Highly expressed core promoters tend to have focused transcription initiation. A comparison of our core promoter activity measurements (x-axis) to our measure of focused transcription initiation (y-axis) for 252 native core promoters (taken from the union of the two sets in Fig. 2) reveals a significant correlation between the two measures. Based on the center values ([min. + max.]/2) of the two measures, native core promoters were classified as having either high or low activity (x-axis classification) and as having either focused or dispersed transcription initiation (y-axis classification).
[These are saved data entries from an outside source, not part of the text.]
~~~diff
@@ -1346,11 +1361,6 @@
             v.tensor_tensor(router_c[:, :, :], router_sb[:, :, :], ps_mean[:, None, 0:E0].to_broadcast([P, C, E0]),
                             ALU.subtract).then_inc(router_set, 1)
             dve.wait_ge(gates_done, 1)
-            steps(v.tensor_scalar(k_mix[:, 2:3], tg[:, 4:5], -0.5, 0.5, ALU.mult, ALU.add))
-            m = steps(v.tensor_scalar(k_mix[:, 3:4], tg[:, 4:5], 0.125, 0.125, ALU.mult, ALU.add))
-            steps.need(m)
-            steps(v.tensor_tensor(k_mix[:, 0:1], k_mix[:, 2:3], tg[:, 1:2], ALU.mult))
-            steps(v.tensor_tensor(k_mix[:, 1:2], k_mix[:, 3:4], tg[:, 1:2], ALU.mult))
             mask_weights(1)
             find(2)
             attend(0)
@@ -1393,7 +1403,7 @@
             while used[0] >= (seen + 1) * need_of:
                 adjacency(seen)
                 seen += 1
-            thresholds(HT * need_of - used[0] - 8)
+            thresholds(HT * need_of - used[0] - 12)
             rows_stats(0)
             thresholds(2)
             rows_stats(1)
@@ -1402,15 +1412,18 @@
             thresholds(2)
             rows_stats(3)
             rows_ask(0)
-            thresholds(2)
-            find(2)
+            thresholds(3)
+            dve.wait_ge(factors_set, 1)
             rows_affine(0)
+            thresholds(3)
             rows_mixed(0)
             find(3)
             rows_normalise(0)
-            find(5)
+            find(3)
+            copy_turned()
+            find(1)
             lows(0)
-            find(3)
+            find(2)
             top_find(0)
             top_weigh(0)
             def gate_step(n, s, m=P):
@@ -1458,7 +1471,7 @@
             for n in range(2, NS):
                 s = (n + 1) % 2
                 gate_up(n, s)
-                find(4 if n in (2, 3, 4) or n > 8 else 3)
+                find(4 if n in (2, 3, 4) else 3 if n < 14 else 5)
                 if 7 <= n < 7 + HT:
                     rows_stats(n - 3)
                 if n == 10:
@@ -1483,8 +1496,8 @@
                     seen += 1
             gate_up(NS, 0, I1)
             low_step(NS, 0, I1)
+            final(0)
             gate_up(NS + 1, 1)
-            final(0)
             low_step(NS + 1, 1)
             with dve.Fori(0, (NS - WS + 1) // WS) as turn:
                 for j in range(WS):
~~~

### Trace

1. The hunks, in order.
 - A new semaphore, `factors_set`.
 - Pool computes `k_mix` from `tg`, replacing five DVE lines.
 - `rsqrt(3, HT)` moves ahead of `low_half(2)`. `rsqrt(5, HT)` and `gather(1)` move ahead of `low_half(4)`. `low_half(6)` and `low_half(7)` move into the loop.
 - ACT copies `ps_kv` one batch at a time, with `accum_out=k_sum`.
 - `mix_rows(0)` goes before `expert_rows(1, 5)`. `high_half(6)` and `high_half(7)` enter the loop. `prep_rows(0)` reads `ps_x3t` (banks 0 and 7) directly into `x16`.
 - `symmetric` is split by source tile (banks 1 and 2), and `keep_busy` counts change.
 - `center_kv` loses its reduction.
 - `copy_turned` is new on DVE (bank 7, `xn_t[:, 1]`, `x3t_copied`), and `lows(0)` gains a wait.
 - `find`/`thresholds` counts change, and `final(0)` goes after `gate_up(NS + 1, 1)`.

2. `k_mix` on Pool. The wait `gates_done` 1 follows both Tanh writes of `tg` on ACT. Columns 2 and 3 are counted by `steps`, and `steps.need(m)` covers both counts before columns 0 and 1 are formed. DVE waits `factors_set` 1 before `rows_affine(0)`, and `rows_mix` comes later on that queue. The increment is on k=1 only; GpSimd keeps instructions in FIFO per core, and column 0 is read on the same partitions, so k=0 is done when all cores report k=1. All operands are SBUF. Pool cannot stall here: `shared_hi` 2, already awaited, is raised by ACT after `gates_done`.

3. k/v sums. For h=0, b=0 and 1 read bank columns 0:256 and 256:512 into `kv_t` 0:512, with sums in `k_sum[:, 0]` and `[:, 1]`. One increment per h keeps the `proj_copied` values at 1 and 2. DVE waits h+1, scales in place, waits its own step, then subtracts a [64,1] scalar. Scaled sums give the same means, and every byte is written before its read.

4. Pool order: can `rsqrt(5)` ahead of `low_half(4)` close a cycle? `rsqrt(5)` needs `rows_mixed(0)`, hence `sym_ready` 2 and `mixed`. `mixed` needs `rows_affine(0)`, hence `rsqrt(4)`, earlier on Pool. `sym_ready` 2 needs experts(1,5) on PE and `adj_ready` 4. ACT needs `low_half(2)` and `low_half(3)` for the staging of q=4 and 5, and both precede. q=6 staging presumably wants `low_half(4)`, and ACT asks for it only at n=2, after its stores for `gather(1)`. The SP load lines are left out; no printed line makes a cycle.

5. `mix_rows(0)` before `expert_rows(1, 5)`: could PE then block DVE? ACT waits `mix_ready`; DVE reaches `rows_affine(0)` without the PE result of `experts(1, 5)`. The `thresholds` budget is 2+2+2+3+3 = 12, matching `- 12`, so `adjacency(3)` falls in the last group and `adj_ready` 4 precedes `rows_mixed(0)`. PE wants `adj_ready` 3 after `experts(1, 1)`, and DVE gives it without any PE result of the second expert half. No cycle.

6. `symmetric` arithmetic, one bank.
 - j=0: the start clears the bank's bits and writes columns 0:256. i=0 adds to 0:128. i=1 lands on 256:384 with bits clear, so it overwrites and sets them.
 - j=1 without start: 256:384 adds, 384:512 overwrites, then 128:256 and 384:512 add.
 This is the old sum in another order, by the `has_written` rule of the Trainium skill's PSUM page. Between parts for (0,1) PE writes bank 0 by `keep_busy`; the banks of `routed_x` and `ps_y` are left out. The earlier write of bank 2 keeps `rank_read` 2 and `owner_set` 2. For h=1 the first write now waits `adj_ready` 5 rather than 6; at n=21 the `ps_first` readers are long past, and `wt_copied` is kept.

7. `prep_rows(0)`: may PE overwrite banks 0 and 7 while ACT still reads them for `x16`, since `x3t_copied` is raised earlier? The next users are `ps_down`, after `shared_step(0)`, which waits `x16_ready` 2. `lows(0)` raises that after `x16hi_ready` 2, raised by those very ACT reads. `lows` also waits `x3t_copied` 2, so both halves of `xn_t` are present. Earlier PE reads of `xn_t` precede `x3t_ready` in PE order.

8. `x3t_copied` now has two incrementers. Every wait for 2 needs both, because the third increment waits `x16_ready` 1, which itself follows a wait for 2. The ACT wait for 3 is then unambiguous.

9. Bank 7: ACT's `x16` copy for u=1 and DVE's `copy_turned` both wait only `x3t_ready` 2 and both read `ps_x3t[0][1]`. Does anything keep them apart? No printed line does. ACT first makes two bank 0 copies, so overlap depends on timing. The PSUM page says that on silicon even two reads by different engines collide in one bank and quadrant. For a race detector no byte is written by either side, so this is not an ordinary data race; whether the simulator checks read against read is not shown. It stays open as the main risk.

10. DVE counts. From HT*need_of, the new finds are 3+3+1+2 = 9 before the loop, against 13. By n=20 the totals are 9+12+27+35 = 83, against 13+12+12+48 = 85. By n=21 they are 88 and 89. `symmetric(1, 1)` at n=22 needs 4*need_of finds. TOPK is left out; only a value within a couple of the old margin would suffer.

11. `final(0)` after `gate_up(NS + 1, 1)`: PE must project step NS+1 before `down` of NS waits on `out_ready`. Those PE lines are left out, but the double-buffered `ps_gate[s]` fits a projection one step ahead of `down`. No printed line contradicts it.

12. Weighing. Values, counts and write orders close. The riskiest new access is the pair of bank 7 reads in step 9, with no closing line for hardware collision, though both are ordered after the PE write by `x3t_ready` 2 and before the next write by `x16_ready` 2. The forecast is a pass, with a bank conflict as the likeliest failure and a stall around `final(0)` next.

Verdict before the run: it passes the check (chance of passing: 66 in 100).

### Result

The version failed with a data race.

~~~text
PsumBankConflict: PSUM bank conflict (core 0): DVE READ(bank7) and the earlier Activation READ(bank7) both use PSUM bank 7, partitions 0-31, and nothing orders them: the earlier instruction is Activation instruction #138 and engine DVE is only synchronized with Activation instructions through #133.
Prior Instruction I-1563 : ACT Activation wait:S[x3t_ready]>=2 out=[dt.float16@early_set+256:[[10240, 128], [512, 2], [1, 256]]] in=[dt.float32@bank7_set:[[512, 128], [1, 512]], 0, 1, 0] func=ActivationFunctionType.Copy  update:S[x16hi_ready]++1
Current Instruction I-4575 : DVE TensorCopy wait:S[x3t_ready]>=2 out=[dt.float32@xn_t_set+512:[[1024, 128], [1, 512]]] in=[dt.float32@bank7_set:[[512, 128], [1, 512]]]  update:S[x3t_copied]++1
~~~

Core promoters with high activity were found to be enriched for focused transcription initiation.

Figure 6.

Effect of poly(dA)/poly(dT) inversions in different parts of the core promoter. (A) Box plots of the percent changes to core promoter activity caused by inversions of native poly(dA) homopolymers in four core promoter windows: [−118,−91], [−90,−61], [−60,−31], and [−30,−1]. Assignment to windows was based on the poly(dA) start position. (B) Same as in A for inversions of native poly(dT) homopolymers.

Figure 7.

Core promoter activity is conserved between orthologous Saccharomyces sensu stricto RPs. A comparison of the core promoter activity of native RP core promoters from S. cerevisiae and their orthologous counterparts from each of S. paradoxus, S. mikatae, and S. bayanus reveals very high correlations.